Thomaz Edison, Zhang Cheng, Essa Irfan, Abowd Gregory D
IUI. 2015 Mar-Apr;2015:427-431. doi: 10.1145/2678025.2701405.
Dietary self-monitoring has been shown to be an effective method for weight-loss, but it remains an onerous task despite recent advances in food journaling systems. Semi-automated food journaling can reduce the effort of logging, but often requires that eating activities be detected automatically. In this work we describe results from a feasibility study conducted in-the-wild where eating activities were inferred from ambient sounds captured with a wrist-mounted device; twenty participants wore the device during one day for an average of 5 hours while performing normal everyday activities. Our system was able to identify meal eating with an F-score of 79.8% in a person-dependent evaluation, and with 86.6% accuracy in a person-independent evaluation. Our approach is intended to be practical, leveraging off-the-shelf devices with audio sensing capabilities in contrast to systems for automated dietary assessment based on specialized sensors.
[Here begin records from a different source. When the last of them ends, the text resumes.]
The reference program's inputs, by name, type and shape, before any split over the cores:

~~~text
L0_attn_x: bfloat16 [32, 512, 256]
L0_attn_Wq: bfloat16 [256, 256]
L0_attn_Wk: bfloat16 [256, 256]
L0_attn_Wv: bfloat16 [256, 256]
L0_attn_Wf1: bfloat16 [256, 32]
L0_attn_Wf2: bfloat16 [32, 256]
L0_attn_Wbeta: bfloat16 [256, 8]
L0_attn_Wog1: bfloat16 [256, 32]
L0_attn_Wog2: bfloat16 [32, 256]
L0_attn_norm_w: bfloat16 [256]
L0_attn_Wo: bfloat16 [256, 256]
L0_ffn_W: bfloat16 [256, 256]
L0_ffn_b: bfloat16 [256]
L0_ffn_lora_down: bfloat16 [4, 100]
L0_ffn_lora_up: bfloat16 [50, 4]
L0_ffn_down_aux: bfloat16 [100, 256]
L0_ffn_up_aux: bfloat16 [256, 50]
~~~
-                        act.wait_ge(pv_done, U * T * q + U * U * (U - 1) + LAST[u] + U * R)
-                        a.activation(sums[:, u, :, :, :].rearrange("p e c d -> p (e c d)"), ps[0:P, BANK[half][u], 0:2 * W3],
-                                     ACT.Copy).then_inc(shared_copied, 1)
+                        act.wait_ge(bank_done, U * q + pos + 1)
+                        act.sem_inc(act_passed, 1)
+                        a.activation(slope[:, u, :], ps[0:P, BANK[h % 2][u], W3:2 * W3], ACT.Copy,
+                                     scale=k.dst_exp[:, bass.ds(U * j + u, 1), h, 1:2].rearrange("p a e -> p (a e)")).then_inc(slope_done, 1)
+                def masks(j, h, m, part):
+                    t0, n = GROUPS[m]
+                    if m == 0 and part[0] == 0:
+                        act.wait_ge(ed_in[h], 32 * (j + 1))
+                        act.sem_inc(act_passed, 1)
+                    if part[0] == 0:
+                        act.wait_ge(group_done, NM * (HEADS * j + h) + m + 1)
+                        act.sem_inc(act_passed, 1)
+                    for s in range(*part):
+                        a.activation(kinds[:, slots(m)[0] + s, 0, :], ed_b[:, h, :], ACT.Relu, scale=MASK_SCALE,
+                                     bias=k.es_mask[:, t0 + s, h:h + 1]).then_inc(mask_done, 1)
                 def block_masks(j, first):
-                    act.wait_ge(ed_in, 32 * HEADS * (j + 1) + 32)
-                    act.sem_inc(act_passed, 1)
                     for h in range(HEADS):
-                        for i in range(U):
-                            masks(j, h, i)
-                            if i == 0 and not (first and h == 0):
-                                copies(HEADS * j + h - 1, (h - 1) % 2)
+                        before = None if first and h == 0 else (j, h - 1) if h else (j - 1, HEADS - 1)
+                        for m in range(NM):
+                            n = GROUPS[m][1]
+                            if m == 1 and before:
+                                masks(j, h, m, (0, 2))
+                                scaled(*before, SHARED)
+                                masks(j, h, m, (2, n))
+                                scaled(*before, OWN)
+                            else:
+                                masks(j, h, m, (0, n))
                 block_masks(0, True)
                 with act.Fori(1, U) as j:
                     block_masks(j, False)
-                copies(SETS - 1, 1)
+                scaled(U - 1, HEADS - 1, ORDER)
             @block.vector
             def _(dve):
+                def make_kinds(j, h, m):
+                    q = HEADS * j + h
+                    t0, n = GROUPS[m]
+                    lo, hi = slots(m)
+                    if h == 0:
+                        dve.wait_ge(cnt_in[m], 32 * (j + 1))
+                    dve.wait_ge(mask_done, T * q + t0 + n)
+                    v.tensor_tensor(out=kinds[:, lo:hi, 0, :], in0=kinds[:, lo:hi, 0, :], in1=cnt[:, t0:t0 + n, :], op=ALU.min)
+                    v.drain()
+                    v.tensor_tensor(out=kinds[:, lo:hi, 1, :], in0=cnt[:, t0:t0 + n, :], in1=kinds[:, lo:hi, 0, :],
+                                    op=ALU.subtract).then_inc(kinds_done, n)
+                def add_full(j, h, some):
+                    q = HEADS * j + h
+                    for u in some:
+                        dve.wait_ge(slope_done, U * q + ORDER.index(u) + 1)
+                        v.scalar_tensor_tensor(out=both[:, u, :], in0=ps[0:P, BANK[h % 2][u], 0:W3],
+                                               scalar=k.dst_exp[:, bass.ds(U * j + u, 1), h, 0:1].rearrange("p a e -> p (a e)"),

饮食自我监测已被证明是一种有效的减肥方法,但尽管食品记录系统最近有所进步,它仍然是一项艰巨的任务。半自动食品记录可以减少记录的工作量,但通常需要自动检测进食活动。在这项工作中,我们描述了一项在自然环境中进行的可行性研究的结果,其中进食活动是从佩戴在手腕上的设备捕获的环境声音中推断出来的;20名参与者在一天中佩戴该设备,平均佩戴5小时,同时进行正常的日常活动。在依赖个人的评估中,我们的系统能够以79.8%的F值识别用餐,在独立于个人的评估中,准确率为86.6%。我们的方法旨在实用,与基于专门传感器的自动饮食评估系统相比,利用具有音频传感能力的现成设备。